Moreover, a third-party consultant hired by the firm specifically recommended that the CCO schedule a surprise inspection of the broker’s branch office to determine whether it was the broker or her husband who was acting as the representative for the firm’s customers. In addition, the CCO received emails from the husband’s business email address during his suspension but failed to take reasonable steps to determine whether he was acting in a registered capacity. The firm ignored red flags that the husband was conducting securities business during his suspension.
The findings also stated that after hiring the husband, the firm and the CCO failed to reasonably supervise him and, as a result, did not identify that he recommended unsuitable trades in several customers’ accounts. Contrary to the firm’s WSPs, the firm and the CCO decided not to place the husband on heightened supervision, even though they knew that he had recently completed a suspension imposed by FINRA. The firm failed to reasonably supervise the suitability of the husband’s securities recommendations.

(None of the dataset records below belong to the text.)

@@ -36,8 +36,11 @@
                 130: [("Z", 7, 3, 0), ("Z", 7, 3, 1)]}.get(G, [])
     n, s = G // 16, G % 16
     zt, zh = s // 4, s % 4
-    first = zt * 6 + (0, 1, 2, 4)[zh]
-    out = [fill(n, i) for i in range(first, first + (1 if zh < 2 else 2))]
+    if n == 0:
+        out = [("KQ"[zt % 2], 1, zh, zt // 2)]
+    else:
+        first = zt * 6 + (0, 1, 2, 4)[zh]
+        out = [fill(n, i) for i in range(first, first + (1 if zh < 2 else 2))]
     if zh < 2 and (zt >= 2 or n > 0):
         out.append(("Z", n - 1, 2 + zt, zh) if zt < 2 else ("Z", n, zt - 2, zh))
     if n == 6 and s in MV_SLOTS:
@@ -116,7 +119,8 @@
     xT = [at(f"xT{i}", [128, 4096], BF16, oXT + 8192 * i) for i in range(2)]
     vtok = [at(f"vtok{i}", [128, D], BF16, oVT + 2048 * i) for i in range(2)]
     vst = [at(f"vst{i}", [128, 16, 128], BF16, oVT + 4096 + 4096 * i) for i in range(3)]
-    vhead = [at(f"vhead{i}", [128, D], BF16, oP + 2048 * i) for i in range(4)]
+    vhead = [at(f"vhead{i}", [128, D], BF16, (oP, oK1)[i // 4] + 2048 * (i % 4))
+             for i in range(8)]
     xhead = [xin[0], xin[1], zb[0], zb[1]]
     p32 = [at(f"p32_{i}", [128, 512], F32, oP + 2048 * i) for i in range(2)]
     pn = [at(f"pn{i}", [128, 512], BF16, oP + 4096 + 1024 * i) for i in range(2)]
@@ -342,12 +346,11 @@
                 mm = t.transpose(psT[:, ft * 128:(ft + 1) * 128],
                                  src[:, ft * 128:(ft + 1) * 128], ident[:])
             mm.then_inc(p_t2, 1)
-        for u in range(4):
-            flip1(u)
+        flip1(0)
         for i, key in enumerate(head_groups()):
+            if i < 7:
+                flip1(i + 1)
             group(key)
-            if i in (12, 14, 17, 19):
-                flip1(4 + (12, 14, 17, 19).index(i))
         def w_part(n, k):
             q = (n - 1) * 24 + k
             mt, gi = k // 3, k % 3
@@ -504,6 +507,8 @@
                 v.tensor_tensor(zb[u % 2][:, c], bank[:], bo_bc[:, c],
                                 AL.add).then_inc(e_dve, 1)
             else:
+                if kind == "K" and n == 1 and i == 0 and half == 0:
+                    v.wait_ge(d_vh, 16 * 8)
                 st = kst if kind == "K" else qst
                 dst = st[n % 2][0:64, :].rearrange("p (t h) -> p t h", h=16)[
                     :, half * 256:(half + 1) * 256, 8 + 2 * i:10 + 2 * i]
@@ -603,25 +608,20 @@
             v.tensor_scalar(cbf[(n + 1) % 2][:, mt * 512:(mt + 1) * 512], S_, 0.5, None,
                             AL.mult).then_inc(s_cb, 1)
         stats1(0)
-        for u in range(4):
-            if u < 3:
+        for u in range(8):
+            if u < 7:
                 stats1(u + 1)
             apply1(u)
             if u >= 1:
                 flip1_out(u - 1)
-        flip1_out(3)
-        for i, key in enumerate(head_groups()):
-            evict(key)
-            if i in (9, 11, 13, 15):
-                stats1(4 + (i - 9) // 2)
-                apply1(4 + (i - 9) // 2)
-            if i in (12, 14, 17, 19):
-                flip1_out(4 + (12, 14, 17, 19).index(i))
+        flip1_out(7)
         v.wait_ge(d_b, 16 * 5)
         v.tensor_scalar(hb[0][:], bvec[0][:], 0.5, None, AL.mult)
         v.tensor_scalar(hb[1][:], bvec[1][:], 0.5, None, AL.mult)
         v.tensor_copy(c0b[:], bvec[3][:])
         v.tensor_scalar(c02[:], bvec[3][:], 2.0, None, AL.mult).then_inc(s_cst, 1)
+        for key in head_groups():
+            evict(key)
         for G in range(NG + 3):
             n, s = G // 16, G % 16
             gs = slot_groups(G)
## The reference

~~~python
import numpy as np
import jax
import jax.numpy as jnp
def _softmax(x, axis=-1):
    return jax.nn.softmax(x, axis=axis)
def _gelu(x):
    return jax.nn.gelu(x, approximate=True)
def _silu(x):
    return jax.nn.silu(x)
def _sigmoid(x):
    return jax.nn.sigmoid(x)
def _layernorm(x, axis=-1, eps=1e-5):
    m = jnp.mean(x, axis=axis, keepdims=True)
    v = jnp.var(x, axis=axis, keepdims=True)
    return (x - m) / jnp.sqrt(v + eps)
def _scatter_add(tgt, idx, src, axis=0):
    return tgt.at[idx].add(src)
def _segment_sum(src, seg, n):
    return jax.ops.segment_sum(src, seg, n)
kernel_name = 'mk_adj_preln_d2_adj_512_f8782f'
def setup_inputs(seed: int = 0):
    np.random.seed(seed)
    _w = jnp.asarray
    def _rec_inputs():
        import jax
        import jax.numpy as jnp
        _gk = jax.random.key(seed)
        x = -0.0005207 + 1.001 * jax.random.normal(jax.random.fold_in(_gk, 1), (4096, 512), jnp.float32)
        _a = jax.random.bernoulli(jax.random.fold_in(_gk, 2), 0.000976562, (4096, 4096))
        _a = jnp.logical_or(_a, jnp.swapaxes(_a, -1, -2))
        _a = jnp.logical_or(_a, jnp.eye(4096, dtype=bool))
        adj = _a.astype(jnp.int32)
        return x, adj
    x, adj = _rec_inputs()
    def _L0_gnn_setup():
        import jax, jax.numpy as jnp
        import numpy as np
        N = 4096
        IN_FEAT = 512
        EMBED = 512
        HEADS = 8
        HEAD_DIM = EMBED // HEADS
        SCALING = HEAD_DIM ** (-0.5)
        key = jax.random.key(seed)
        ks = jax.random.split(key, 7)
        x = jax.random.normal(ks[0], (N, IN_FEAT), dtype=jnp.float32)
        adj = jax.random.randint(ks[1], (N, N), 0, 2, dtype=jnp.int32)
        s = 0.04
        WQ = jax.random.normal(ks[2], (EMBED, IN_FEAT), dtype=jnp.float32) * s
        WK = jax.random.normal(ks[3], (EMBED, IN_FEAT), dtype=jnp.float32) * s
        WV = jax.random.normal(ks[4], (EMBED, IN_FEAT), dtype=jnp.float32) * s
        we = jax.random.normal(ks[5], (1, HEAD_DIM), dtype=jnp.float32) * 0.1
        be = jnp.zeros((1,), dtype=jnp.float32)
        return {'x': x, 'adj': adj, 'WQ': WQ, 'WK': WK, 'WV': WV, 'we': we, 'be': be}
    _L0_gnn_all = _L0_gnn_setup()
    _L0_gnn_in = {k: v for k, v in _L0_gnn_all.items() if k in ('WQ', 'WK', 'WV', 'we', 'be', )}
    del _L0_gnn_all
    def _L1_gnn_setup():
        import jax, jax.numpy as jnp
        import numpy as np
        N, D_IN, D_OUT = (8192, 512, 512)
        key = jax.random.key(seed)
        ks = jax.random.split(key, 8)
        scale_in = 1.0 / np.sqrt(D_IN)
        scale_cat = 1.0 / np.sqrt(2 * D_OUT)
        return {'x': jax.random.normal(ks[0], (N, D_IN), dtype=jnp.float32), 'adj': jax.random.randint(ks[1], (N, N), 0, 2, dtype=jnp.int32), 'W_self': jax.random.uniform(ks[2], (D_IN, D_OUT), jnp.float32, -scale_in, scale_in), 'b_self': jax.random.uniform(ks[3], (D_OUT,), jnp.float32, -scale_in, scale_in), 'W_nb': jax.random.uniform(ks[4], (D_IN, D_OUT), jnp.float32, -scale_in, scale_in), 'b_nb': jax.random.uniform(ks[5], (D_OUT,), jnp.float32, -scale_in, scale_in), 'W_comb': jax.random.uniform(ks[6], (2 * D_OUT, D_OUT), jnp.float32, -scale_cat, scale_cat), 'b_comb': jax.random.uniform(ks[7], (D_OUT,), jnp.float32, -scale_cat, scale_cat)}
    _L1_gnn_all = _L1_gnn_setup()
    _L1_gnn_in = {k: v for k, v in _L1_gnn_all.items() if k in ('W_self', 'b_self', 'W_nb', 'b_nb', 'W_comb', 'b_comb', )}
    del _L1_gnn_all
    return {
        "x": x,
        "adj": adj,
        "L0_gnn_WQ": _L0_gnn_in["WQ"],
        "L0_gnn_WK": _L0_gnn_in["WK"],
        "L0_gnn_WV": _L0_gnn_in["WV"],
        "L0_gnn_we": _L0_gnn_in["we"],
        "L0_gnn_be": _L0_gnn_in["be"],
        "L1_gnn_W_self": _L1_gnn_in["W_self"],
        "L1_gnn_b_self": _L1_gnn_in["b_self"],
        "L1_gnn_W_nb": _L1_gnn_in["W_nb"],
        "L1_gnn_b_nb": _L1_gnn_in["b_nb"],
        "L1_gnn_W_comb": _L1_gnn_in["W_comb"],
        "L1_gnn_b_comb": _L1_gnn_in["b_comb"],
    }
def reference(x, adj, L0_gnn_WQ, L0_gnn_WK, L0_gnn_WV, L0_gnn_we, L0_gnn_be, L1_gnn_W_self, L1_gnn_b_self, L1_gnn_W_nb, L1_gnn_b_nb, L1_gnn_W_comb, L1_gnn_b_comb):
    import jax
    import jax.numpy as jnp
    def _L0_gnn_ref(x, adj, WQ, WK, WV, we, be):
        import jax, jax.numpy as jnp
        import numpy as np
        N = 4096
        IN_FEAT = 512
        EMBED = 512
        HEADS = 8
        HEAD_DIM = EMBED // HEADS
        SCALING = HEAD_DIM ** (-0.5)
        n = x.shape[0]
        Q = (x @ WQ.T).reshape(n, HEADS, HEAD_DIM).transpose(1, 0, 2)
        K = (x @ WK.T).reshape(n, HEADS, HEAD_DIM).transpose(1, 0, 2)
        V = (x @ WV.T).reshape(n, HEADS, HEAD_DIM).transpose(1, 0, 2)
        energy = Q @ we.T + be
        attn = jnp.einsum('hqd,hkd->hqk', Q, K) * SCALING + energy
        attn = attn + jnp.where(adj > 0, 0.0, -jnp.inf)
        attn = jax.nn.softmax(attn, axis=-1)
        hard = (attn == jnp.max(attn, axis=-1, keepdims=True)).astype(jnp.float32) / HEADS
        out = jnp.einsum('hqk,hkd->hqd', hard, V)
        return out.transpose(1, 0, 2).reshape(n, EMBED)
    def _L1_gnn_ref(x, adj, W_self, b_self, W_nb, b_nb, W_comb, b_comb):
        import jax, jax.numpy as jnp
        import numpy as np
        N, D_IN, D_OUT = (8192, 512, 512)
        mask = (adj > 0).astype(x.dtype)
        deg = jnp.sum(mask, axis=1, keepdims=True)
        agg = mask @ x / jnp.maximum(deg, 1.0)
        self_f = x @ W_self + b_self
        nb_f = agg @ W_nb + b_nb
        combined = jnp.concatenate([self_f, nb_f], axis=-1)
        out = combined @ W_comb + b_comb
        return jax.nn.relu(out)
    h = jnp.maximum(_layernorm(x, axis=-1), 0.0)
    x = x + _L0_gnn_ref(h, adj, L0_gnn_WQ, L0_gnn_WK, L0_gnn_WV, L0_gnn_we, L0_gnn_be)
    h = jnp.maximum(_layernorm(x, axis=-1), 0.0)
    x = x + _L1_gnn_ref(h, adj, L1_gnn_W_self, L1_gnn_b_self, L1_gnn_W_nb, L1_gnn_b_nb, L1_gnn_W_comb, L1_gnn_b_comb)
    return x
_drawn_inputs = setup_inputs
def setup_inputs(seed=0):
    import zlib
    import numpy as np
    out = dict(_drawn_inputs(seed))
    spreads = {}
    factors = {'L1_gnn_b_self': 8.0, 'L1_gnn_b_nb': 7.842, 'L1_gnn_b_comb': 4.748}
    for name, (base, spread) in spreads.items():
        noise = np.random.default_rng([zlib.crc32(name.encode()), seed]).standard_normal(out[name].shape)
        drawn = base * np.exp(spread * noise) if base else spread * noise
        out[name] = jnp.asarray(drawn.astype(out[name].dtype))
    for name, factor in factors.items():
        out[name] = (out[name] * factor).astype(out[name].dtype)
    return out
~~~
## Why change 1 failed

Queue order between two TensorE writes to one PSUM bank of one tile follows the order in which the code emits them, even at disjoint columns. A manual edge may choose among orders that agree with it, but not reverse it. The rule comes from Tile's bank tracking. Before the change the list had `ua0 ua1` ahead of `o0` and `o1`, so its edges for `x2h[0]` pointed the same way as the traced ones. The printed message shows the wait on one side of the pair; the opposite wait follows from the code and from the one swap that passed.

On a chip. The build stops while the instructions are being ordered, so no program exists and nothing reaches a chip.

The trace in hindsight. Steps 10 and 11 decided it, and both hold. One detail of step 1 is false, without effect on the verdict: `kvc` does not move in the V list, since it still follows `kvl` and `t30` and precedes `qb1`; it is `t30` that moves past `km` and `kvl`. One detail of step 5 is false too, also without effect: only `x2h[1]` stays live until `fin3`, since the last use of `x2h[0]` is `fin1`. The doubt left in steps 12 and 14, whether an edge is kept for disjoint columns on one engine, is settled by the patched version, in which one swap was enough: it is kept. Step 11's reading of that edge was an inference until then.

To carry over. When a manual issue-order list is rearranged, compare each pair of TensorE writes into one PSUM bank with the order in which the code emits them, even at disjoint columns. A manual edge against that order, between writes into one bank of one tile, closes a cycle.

As a result of the unsuitable recommendations, two customers each suffered losses of approximately $25,000. The firm has reached settlements with these customers. In addition, the husband’s recommendations caused five customer accounts to contain unsuitable concentrations of fixed-to-floating rate securities and to suffer total losses of approximately $148,000. The firm has reached settlements with four of these affected customers.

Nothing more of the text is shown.